Betterment understands the many worries and frustrations that come out of choosing an advisor, which is why the minimum balance for the basic plan is $0. To start, the firm will offer you a free 15-minute call to get you acquainted with its professionals. You’ll need to report your age and annual income to suggest possible allocations that may fit your interest.
For the most part, Betterment suggest allocations that ascertain to the rule of thumb: (100-Age=Equity allocation, 100-Equity=Fixed Income allocation). Betterment will also present two plan options. The basic plan allows you to invest in low-cost funds and ETFs all around the world while taking advantage of automatic portfolio rebalancing and daily tax-loss harvesting for tax-conscious investors.
In addition, the firm also hhttps://www.benzinga.com/money/best-brokers-for-etfs/osts a few options for retirement accounts, such as traditional, Roth and SEP IRAs. The basic plan is perfect for passive investors who want their money to grow, especially for the small management fee of 0.25%, or $25 for every $10,000 of capital invested.
Betterment Premium offers you the luxury of all the same account features, plus outside investment advice on managing individual stocks, real estate, and 401(k) accounts. Upgrade to the premium service, and you’ll get unlimited discussions with the firm’s certified financial planners and tax professionals. The added investment advice will cost you 40 basis points instead of 25. There is also a minimum account requirement of $100,000 when deciding to upgrade.
- Long-term investors
- Anyone who wants to manage their financial control panel from a smartphone
- Investors with enough capital to get the full benefit of Wealthfront technology
The major adversary to Betterment, Wealthfront found its way into the market by offering more account options and by introducing a business model that increases its quality of services, depending on your account balance. Interestingly, the firm’s passive index investing strategy is rooted in academia. The firm employs economist, Dr. Burton Malkiel, as its chief investment officer. Today, Wealthfront offers a broad suite of services fully automated in software including free financial planning, investment management and short term cash management.
Wealthfront has an easy-to-understand fee structure, a simple 25 basis points charged on all assets under management.
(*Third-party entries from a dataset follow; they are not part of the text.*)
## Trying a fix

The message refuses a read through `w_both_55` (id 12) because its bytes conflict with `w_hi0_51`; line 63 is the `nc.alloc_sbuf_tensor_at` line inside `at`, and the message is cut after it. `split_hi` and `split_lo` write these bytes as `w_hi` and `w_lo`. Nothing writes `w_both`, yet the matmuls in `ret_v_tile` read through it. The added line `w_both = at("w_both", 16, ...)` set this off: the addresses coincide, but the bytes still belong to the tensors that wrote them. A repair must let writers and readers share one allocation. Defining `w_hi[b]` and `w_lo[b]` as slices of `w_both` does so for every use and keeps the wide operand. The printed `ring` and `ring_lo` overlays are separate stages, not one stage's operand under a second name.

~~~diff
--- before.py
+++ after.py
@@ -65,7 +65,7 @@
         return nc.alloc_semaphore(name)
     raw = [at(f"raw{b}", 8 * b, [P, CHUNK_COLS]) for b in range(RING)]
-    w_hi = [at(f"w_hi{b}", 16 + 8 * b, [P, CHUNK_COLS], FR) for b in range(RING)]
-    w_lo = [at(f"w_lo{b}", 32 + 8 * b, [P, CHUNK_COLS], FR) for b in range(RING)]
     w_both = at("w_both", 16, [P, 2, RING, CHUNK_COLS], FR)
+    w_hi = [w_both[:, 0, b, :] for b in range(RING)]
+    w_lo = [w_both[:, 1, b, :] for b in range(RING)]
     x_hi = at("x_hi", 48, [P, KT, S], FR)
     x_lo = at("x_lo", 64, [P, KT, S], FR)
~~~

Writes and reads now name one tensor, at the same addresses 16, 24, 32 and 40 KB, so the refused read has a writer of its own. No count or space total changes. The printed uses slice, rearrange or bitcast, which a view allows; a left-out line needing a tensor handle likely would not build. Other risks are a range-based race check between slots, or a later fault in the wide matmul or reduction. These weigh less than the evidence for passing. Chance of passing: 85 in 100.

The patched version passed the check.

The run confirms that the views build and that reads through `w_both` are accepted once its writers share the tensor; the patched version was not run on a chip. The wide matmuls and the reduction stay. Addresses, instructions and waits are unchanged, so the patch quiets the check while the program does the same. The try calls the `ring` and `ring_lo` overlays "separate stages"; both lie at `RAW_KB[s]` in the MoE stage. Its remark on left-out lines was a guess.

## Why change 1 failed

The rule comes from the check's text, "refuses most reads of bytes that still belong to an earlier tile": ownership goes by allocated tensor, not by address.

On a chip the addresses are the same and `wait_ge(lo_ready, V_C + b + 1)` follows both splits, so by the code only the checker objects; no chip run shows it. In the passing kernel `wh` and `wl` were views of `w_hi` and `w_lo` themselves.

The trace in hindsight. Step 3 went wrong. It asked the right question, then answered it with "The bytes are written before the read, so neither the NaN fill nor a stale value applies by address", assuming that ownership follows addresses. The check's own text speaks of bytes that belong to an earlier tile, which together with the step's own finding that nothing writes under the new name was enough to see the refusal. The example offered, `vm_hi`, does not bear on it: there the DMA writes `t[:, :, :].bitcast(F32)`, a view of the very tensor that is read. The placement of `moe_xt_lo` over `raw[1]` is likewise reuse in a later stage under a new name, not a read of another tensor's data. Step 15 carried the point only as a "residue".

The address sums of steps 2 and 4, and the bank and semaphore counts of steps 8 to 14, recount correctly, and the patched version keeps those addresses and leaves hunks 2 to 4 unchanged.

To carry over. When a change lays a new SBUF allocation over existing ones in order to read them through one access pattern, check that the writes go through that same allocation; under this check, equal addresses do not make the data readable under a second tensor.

If you choose to open a 529 account to save for your child’s education, you’ll notice slightly higher fees of 0.42-0.46% per year. Referring friends or relatives to Wealthfront will give you the opportunity to subtract fees on $5,000 of capital, per referral.
Wealthfront launched free financial planning in December 2018, powered by its automated advice engine, Path. Now, when you download the Wealthfront mobile app, you can choose to get started by building a financial plan before opening an investment account and get instant answers to over 10,000 financial questions.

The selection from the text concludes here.